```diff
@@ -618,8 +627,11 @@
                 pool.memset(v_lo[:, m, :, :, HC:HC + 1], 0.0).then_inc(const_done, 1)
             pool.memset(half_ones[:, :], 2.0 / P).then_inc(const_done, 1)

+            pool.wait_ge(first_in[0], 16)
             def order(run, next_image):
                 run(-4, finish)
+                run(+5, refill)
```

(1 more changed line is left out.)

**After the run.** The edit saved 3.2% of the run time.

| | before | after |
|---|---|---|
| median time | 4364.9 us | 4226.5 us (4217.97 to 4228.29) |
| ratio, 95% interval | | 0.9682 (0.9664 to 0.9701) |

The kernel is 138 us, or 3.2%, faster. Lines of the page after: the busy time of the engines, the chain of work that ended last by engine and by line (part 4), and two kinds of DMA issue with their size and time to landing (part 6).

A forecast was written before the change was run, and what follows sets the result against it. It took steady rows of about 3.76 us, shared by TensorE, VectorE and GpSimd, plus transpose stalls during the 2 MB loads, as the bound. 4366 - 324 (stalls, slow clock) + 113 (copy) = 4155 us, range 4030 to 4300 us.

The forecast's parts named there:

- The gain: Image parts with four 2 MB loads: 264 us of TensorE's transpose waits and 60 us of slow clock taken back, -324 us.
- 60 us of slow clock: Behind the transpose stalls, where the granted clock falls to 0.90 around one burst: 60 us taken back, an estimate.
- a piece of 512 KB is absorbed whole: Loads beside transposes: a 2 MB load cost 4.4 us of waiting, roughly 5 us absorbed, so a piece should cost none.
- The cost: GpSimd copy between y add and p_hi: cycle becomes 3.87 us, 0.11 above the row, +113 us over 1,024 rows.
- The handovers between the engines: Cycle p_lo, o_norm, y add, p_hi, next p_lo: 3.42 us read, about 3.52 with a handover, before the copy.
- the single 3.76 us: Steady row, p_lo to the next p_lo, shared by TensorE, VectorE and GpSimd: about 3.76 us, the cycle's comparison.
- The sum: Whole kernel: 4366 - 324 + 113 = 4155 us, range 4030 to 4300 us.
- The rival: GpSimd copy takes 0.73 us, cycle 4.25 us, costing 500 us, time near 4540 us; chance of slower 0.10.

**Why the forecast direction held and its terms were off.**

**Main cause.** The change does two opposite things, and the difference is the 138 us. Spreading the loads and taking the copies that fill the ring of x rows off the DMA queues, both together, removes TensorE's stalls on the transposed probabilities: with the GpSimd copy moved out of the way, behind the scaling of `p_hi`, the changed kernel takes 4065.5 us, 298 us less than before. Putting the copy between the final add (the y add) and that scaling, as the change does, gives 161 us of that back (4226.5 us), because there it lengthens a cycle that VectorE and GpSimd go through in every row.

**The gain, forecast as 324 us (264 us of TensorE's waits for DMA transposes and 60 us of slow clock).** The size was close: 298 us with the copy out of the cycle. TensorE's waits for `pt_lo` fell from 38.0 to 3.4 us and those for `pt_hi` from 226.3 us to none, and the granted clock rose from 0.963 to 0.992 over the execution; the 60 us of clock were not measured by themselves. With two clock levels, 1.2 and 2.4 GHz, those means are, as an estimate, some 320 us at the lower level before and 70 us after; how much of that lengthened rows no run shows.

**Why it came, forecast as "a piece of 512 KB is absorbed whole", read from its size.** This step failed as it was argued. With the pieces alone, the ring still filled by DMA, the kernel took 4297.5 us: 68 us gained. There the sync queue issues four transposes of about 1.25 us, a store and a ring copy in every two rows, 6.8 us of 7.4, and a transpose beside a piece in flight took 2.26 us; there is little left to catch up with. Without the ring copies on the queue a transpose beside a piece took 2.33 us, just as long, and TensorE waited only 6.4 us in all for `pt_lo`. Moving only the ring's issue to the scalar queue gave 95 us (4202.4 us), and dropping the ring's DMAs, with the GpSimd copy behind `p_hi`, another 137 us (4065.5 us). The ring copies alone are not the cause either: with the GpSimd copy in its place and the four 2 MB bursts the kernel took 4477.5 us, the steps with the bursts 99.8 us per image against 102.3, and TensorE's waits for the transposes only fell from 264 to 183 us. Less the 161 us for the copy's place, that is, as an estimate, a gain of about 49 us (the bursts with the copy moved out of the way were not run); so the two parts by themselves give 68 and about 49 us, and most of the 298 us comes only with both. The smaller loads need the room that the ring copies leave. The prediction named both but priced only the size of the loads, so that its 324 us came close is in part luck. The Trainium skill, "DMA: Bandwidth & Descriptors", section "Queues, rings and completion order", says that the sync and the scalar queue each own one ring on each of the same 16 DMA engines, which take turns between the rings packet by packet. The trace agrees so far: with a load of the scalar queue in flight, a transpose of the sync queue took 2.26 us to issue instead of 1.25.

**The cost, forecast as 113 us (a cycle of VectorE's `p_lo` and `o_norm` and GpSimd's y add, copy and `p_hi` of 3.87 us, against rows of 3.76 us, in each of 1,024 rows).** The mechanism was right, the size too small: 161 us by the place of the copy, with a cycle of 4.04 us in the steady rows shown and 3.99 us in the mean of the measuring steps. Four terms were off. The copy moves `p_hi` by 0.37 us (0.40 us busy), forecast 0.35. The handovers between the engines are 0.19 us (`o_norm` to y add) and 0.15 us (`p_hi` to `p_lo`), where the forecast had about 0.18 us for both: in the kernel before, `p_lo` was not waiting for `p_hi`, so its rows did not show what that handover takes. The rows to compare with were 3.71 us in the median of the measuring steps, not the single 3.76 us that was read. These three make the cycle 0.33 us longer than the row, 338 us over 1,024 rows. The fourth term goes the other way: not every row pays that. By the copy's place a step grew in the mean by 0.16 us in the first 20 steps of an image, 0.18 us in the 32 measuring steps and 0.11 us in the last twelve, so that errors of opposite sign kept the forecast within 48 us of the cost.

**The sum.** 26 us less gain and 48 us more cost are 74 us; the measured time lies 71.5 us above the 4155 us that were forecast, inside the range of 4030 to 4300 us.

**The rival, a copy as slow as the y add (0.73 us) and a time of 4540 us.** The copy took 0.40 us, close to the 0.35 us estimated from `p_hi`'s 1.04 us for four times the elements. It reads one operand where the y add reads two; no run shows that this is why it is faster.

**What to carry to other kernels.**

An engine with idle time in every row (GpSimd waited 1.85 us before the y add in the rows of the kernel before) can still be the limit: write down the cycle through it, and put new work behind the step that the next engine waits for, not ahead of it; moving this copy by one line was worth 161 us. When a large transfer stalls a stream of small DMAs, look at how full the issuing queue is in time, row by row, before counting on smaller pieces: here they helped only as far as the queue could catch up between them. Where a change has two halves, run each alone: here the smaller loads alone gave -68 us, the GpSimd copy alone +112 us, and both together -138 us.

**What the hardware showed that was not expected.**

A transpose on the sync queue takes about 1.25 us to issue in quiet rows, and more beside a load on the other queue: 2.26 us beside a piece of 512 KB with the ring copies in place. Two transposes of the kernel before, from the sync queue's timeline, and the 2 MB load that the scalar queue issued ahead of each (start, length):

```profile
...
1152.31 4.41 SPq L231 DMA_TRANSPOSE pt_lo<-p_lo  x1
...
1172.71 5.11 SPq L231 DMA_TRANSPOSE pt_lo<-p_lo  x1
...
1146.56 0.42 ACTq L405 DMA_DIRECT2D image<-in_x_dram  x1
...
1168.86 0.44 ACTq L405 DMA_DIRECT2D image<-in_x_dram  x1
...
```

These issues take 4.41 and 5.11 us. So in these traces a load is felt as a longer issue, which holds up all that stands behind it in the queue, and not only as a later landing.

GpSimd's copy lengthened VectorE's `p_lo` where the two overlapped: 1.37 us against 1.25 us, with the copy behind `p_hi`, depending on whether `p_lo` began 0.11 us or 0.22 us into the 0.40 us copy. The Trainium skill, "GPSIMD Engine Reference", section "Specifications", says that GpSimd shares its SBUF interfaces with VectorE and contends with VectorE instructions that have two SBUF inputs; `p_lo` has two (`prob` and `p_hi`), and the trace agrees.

(Problem to solve)
The lines needed run from the first line of the data through the line containing "The kernel is"; give them again exactly and nothing else.

(Answer space)
```diff
@@ -618,8 +627,11 @@
                 pool.memset(v_lo[:, m, :, :, HC:HC + 1], 0.0).then_inc(const_done, 1)
             pool.memset(half_ones[:, :], 2.0 / P).then_inc(const_done, 1)

+            pool.wait_ge(first_in[0], 16)
             def order(run, next_image):
                 run(-4, finish)
+                run(+5, refill)
```

(1 more changed line is left out.)

**After the run.** The edit saved 3.2% of the run time.

| | before | after |
|---|---|---|
| median time | 4364.9 us | 4226.5 us (4217.97 to 4228.29) |
| ratio, 95% interval | | 0.9682 (0.9664 to 0.9701) |

The kernel is 138 us, or 3.2%, faster. Lines of the page after: the busy time of the engines, the chain of work that ended last by engine and by line (part 4), and two kinds of DMA issue with their size and time to landing (part 6).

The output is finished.